Records supplied Start Marker

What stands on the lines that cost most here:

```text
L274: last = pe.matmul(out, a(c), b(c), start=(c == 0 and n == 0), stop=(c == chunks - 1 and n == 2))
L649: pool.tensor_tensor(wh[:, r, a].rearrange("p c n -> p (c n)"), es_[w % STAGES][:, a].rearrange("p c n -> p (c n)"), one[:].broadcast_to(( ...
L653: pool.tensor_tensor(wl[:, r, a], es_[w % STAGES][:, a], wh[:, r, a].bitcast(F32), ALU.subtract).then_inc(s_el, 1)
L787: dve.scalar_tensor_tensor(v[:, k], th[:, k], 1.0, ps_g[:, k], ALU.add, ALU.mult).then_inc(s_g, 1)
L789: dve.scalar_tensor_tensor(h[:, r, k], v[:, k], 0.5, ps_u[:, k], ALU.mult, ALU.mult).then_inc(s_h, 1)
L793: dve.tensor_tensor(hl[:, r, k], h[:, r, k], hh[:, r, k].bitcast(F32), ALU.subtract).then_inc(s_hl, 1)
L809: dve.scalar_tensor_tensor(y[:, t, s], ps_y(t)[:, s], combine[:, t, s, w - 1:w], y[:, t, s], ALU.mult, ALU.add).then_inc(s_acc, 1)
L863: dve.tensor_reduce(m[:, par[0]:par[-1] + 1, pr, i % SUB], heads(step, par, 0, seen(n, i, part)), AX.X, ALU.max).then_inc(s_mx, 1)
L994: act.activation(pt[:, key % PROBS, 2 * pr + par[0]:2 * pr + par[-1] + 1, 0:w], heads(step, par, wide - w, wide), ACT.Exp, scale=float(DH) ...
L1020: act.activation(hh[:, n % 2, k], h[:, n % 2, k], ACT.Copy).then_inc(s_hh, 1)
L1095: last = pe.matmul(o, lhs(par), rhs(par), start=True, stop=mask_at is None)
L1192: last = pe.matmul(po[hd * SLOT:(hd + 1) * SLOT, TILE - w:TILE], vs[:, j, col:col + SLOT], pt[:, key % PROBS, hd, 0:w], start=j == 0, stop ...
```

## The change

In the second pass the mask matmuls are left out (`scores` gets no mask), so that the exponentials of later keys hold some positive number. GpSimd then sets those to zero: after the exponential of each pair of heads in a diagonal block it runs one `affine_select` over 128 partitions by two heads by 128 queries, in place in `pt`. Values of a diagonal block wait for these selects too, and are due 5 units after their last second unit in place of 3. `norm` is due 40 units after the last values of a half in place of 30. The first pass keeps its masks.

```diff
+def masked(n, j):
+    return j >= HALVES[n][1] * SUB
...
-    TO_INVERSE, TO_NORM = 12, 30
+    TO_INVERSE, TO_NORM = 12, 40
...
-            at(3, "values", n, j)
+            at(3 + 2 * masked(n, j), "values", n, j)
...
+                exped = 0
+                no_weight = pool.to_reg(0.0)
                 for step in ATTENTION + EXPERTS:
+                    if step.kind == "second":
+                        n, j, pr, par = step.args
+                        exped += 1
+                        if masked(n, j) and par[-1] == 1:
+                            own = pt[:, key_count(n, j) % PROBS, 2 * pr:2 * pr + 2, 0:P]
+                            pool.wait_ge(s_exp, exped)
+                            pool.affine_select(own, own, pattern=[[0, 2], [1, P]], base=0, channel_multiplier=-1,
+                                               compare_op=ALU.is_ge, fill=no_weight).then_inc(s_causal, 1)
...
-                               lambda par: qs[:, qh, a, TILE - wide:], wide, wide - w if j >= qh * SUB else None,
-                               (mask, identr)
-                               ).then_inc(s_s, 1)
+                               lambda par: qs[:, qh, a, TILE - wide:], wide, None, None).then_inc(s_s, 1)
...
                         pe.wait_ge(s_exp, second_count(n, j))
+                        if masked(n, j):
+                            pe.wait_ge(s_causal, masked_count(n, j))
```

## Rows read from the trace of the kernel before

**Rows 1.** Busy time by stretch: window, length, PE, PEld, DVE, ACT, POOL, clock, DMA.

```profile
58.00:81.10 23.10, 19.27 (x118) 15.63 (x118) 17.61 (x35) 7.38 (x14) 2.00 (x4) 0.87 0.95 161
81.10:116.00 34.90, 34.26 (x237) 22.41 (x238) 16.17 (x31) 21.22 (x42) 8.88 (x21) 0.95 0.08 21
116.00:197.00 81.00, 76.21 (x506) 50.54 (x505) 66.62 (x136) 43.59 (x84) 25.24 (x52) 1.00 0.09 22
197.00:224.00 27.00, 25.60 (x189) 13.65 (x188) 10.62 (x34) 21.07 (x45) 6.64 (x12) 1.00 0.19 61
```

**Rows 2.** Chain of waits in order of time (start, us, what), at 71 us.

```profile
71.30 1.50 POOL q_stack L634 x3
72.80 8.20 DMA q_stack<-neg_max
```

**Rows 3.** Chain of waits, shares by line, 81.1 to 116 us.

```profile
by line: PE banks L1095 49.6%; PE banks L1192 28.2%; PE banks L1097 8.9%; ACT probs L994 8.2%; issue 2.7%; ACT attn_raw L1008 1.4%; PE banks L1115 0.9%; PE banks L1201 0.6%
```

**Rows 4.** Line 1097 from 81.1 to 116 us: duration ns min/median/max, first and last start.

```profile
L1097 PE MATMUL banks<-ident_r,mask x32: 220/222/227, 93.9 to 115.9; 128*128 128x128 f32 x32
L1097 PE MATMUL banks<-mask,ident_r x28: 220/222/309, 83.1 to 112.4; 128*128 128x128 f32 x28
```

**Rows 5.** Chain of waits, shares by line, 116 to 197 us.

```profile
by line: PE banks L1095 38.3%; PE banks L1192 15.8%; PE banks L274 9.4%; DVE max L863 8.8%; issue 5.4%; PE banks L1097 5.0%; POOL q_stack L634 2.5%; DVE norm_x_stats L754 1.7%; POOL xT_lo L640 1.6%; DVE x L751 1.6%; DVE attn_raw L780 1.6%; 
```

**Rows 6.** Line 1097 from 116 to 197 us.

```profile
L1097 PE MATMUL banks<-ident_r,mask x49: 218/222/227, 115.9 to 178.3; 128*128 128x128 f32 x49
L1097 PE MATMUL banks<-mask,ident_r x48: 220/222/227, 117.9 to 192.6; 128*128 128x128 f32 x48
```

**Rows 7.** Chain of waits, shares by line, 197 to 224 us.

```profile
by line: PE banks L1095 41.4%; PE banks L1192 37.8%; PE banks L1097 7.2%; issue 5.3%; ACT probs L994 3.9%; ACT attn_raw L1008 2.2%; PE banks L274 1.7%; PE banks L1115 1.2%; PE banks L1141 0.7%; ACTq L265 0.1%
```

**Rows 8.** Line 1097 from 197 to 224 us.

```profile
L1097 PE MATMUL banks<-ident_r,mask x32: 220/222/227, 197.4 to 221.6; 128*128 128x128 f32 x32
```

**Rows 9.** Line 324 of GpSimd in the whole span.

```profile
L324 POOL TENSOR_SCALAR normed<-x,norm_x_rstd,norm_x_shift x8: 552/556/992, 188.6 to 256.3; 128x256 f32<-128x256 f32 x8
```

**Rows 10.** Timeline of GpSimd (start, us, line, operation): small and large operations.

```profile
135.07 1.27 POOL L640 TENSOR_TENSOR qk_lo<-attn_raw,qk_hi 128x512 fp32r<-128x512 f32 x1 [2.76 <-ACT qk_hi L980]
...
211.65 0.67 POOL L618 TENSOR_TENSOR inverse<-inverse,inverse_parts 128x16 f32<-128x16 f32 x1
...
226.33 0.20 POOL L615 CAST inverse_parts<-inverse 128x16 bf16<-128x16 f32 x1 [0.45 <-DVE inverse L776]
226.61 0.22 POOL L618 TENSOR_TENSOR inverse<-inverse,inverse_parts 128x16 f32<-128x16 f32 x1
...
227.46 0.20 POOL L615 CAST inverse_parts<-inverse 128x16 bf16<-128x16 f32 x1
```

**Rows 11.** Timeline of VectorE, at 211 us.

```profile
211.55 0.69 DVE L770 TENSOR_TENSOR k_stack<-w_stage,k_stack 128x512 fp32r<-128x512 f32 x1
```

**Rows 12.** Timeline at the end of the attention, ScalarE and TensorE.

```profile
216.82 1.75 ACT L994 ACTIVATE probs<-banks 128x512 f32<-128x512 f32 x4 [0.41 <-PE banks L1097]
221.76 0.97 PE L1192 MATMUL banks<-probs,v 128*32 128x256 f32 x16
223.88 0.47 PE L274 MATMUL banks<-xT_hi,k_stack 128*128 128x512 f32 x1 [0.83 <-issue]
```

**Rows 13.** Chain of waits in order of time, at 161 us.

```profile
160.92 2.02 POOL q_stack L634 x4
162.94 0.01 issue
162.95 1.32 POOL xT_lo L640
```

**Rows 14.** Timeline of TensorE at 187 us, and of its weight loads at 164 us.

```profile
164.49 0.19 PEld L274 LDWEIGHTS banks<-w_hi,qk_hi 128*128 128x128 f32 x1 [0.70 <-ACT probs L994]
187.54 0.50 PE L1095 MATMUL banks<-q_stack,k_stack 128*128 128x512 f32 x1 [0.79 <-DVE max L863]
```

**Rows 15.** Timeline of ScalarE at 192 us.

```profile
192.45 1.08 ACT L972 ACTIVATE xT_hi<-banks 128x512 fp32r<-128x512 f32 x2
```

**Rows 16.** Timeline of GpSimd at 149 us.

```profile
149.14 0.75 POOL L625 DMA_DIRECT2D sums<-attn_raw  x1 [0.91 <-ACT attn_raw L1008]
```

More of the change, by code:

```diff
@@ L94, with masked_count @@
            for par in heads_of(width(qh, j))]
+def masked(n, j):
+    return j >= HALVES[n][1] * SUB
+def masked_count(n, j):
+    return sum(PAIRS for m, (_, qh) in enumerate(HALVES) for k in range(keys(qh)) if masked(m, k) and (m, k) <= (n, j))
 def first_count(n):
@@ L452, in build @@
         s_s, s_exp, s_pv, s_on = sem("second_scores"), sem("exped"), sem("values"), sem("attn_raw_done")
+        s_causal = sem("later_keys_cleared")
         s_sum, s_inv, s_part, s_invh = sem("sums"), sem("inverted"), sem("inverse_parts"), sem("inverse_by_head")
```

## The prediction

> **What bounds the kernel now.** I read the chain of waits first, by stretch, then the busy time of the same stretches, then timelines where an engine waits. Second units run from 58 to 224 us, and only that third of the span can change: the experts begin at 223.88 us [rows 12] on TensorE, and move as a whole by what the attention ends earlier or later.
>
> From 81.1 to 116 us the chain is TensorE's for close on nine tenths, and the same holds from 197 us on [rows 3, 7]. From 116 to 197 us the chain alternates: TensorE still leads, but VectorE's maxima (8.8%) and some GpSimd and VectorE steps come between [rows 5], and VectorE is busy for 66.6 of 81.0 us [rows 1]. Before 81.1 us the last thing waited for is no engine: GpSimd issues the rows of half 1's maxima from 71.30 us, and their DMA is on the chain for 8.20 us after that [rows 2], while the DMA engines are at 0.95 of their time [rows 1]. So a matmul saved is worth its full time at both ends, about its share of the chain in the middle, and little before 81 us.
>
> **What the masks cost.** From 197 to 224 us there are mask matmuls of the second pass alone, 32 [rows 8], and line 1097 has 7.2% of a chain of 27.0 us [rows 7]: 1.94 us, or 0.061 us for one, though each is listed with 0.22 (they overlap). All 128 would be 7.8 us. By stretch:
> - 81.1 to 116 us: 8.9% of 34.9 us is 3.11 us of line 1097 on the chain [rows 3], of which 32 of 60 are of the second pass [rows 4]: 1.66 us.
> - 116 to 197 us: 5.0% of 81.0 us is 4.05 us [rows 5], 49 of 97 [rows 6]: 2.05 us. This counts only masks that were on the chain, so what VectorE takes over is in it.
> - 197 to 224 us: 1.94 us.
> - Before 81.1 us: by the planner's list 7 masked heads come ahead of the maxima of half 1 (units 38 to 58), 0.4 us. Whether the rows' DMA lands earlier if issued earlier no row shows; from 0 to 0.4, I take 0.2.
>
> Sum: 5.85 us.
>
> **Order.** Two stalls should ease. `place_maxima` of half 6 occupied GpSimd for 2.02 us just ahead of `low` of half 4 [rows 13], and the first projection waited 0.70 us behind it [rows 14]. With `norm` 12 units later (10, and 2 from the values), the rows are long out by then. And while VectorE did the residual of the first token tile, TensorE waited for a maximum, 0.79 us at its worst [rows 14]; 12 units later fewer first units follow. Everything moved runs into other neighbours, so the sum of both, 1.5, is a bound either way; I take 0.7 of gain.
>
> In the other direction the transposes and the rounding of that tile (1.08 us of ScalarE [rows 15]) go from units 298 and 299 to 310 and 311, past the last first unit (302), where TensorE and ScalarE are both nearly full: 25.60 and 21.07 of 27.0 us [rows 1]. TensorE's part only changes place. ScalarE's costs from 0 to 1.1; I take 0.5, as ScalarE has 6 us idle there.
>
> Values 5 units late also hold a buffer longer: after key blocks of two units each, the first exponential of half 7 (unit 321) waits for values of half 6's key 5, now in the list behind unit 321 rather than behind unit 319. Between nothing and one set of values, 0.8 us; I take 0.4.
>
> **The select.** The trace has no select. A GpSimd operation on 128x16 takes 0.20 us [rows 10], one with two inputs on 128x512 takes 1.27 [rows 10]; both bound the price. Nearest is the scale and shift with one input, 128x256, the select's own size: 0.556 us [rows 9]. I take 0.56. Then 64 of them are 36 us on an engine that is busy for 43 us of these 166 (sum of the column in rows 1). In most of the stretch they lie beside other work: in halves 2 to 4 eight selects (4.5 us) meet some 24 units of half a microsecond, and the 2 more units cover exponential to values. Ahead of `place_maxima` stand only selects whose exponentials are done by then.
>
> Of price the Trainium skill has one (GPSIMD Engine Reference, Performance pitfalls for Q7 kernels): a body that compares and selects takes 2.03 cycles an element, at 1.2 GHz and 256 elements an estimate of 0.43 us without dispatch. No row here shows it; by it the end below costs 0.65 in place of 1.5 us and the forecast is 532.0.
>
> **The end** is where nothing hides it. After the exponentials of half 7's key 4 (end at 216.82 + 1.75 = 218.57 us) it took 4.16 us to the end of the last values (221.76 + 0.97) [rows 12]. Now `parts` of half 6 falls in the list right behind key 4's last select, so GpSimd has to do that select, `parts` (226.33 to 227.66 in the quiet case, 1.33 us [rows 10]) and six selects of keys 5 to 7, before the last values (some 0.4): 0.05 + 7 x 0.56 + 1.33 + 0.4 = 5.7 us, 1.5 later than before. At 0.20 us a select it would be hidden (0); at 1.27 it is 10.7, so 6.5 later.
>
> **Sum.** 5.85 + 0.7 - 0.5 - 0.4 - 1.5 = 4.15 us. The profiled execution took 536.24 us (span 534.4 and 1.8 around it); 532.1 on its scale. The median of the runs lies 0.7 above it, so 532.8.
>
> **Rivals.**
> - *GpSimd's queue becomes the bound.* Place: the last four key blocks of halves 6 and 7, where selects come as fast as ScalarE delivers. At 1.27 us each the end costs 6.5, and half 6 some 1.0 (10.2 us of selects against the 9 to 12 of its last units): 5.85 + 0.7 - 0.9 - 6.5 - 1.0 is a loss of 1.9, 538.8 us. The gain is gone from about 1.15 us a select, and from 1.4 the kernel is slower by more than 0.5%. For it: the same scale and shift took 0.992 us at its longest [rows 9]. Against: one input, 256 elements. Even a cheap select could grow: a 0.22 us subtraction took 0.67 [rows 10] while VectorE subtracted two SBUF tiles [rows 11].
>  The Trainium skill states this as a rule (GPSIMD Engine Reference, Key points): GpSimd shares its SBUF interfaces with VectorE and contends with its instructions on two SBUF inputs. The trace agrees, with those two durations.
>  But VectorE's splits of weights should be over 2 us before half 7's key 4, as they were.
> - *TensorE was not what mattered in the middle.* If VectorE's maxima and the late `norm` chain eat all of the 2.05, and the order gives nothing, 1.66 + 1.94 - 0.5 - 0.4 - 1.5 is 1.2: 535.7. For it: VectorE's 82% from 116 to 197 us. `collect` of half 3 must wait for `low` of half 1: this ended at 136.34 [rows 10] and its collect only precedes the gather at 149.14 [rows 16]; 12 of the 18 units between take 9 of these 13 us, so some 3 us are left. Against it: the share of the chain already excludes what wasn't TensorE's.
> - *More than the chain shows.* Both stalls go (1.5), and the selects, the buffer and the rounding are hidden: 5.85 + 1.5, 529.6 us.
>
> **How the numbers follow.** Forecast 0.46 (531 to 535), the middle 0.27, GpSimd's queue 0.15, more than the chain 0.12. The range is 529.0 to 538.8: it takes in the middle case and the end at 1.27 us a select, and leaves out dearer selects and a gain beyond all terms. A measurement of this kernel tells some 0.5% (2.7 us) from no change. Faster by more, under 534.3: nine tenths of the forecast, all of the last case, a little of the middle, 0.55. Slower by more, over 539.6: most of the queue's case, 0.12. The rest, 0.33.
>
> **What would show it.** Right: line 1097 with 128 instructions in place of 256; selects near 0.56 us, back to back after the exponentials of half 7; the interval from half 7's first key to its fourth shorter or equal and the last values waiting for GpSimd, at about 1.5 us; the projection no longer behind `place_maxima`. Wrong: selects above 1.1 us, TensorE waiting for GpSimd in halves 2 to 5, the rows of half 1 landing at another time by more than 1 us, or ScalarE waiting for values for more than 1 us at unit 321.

Records supplied End Marker

Task to complete: Locate the word "were" in the records above, and return each line that has it.

Solved problem:
> - 116 to 197 us: 5.0% of 81.0 us is 4.05 us [rows 5], 49 of 97 [rows 6]: 2.05 us. This counts only masks that were on the chain, so what VectorE takes over is in it.
>  But VectorE's splits of weights should be over 2 us before half 7's key 4, as they were.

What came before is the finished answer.